DNA and RNA quadruplex-binding proteins

Abstract

Four-stranded DNA structures were structurally characterized in vitro by NMR, X-ray and Circular Dichroism spectroscopy in detail. Among the different types of quadruplexes (i-Motifs, minor groove quadruplexes, G-quadruplexes, etc.), the best described are G-quadruplexes which are featured by Hoogsteen base-paring. Sequences with the potential to form quadruplexes are widely present in genome of all organisms. They are found often in repetitive sequences such as telomeric ones, and also in promoter regions and 5' non-coding sequences. Recently, many proteins with binding affinity to G-quadruplexes have been identified.

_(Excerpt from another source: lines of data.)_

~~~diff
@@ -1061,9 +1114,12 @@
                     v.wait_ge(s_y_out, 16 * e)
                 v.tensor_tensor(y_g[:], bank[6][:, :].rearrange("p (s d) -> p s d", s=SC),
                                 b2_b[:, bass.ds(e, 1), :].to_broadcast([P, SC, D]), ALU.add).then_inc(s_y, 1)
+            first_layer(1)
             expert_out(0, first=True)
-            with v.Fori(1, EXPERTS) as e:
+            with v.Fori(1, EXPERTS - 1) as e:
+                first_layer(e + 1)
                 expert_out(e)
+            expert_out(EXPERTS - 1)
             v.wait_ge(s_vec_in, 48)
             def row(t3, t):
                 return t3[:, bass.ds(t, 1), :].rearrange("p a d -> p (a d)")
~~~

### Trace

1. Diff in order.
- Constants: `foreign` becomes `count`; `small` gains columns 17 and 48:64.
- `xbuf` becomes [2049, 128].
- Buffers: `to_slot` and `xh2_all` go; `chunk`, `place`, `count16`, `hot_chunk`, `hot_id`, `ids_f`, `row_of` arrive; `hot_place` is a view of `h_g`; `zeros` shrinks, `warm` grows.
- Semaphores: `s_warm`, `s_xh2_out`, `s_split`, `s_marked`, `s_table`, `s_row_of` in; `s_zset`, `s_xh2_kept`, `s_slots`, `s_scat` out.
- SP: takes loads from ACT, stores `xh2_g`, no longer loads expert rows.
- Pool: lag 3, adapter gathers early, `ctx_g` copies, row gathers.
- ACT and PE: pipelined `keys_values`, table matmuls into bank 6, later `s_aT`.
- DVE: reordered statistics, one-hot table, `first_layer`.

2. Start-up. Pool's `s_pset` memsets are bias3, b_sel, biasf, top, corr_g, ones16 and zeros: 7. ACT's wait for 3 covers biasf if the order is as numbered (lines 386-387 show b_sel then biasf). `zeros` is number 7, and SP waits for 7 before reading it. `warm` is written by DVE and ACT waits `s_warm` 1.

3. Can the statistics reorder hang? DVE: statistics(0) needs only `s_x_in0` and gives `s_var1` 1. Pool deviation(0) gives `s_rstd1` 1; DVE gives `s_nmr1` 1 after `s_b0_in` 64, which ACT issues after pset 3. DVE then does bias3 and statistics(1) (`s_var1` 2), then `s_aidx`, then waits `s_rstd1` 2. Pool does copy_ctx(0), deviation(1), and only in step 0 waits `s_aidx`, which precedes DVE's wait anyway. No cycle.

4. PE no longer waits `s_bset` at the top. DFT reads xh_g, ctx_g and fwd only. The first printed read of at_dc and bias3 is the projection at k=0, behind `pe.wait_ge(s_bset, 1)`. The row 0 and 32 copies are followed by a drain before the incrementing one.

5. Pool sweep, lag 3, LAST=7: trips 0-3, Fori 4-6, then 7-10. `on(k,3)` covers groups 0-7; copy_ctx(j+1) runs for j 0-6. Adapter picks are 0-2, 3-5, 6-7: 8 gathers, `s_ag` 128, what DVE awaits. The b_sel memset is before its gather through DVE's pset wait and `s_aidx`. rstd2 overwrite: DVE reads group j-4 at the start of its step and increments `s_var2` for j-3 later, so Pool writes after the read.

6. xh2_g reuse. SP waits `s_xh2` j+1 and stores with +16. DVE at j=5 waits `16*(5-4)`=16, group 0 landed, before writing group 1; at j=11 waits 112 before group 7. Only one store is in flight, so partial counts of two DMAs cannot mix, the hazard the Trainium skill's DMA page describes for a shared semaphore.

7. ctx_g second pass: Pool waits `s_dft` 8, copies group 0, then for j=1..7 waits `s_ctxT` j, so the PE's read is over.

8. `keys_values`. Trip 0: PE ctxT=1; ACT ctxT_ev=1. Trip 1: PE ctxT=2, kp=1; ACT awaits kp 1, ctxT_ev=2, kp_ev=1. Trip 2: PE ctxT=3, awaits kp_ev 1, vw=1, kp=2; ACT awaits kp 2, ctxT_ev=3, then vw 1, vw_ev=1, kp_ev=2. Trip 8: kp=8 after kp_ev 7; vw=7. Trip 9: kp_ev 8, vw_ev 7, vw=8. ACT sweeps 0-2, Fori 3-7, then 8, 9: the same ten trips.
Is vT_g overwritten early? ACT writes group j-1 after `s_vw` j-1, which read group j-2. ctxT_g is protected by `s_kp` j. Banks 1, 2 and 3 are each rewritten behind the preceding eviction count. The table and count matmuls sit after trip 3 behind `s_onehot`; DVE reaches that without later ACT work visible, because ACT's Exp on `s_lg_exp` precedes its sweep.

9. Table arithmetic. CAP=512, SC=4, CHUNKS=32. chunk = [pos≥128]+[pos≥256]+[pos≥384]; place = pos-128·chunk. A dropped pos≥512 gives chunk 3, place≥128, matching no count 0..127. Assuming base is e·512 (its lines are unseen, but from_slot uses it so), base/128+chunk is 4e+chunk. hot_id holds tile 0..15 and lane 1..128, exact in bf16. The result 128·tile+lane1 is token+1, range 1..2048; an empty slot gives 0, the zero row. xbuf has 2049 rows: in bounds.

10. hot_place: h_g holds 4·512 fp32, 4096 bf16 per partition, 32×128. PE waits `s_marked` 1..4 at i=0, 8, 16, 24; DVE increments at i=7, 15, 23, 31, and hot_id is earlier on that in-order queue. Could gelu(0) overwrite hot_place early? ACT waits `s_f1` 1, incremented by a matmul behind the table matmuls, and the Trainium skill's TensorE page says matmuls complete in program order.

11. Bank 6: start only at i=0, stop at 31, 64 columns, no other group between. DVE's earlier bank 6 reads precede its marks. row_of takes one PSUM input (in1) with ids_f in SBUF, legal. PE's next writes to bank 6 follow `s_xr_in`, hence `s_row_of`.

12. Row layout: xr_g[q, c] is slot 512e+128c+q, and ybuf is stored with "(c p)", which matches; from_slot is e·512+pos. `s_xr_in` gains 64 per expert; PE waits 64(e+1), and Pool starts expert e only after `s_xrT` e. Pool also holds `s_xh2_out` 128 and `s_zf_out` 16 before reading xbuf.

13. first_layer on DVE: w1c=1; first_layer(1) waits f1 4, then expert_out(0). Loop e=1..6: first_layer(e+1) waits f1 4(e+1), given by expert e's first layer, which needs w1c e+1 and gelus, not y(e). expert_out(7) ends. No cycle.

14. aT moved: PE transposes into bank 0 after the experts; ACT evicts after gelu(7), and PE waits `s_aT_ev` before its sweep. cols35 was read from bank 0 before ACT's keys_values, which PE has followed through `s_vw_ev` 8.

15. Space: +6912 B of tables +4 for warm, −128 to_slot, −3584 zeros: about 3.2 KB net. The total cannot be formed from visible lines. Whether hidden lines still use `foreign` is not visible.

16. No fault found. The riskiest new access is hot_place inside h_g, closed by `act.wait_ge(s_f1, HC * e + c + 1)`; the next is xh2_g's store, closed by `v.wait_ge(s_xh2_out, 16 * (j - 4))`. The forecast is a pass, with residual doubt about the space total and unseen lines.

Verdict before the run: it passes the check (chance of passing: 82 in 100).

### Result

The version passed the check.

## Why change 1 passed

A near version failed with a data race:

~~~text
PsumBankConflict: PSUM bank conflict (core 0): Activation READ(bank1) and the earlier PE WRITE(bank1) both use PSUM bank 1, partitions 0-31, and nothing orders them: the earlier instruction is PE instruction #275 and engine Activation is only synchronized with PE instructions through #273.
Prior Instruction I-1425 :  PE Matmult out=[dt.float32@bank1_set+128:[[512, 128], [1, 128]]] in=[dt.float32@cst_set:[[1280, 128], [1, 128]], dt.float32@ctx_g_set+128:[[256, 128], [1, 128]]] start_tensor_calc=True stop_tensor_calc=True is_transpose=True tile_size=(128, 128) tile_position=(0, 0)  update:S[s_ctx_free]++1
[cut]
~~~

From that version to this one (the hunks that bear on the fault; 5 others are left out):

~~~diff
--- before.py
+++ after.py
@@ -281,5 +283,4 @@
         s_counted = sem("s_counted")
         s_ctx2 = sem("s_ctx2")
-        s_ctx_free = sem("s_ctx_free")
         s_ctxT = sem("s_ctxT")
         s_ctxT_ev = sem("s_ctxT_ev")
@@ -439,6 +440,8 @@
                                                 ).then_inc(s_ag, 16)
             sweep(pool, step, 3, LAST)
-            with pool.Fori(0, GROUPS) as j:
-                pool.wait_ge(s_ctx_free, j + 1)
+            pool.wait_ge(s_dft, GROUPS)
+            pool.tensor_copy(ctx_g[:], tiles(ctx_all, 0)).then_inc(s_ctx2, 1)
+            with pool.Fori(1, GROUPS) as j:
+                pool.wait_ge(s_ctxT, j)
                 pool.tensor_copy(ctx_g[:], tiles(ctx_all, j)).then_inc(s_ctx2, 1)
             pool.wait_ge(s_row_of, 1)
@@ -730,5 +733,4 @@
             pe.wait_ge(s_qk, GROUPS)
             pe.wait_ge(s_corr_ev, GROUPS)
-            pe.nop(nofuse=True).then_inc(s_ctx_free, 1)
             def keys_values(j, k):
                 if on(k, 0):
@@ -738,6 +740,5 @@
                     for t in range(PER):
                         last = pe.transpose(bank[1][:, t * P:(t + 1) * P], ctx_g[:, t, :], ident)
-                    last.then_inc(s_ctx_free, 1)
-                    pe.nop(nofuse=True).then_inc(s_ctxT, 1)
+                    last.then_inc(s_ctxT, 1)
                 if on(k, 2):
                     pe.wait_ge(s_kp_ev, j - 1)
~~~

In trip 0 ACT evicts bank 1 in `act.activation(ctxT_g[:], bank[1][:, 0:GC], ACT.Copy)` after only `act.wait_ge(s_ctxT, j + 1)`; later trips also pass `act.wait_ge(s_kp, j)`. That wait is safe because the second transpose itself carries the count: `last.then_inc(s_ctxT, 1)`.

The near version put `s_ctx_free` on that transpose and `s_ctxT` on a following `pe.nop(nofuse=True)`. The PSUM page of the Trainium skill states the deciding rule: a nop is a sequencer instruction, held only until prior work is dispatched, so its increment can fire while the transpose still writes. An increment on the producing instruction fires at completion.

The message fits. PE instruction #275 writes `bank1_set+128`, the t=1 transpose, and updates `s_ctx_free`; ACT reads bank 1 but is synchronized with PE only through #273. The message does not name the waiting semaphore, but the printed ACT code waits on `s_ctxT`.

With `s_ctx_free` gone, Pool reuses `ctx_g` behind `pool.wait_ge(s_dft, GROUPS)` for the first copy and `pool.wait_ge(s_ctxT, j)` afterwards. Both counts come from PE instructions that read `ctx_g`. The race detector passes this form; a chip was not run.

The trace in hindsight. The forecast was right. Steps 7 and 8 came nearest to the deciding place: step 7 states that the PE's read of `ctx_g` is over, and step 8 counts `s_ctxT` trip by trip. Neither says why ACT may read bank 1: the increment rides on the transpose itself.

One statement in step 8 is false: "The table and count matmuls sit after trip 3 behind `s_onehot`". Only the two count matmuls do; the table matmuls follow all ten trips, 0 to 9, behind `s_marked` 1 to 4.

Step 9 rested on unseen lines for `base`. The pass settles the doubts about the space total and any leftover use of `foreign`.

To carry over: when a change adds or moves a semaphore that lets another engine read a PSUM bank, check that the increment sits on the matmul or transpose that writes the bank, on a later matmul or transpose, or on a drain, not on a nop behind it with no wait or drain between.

One of the initially portrayed G-rich regions, the human telomeric sequence (TTAGGG)n, is recognized by many proteins which can modulate telomerase activity. Sequences with the potential to form G-quadruplexes are often located in promoter regions of various oncogenes. The NHE III1 region of the c-MYC promoter has been shown to interact with nucleolin protein as well as other G-quadruplex-binding proteins. A number of G-rich sequences are also present in promoter region of estrogen receptor alpha. In addition to DNA quadruplexes, RNA quadruplexes, which are critical in translational regulation, have also been predicted and observed. For example, the RNA quadruplex formation in telomere-repeat-containing RNA is involved in interaction with TRF2 (telomere repeat binding factor 2) and plays key role in telomere regulation. All these fundamental examples suggest the importance of quadruplex structures in cell processes and their understanding may provide better insight into aging and disease development.

Figure 1

(A) Scheme of Hoogsteen base-paring in G-quadruplex structures. The stacked tetrads of guanines (highlighted-purple, violet) are stabilized by a metal ion (M⁺, red) in the middle of the quadruplex; and (B) Quadruplexes can be formed within a single nucleic acid strand, from two strands (as a dimer of hairpins) or from four separate DNA or RNA strands. Green planes represent the guanine tetrads. Grey lines represent the sugar-phosphate backbone, with the arrows showing polarity of the nucleic acid chains.

Figure 2

Structure of G-quadruplex in the nuclease hypersensitive element (NHE) III₁ region of human c-MYC promoter (PDBid: 1XAV, [16]). (A) Side view; and (B) Bottom view. Sugar-phosphate backbone is represented by the orange ribbon, with the guanine bases forming the tetrads located in the middle.

Figure 3

Structure of the DNA G-quadruplex of an Oxytricha nova telomeric protein-DNA complex (PDBid: 1JB7) [50]. Sugar-phosphate backbone and nucleobases in the DNA quadruplex structure is depicted by the orange ribbon and purple/cyan cartoons, respectively. The α- and β-subunits of the G-quadruplex-binding protein are represented by the green and red cartoons, respectively. A single-stranded DNA is represented by the blue cartoon. Grey color highlights the electron cloud of the protein-DNA complex.

Figure 4

Scheme illustrating suggested roles of quadruplexes. Quadruplex formation and recognition have various functions in biological processes and their dysregulation may be associated with human disorders, as seen from mutations in quadruplex-recognition proteins, quadruplex-resolving helicases (a) and quadruplex-forming sequences (b); as well as changes in the binding affinity and stability of telomere complexes (c); and generation of new quadruplex-forming motifs via triplet expansions (d); and transcriptional alteration (e). Arrows show connection of changes associated with quadruplex formation and recognition and influence of these changes to aging and diseases progression.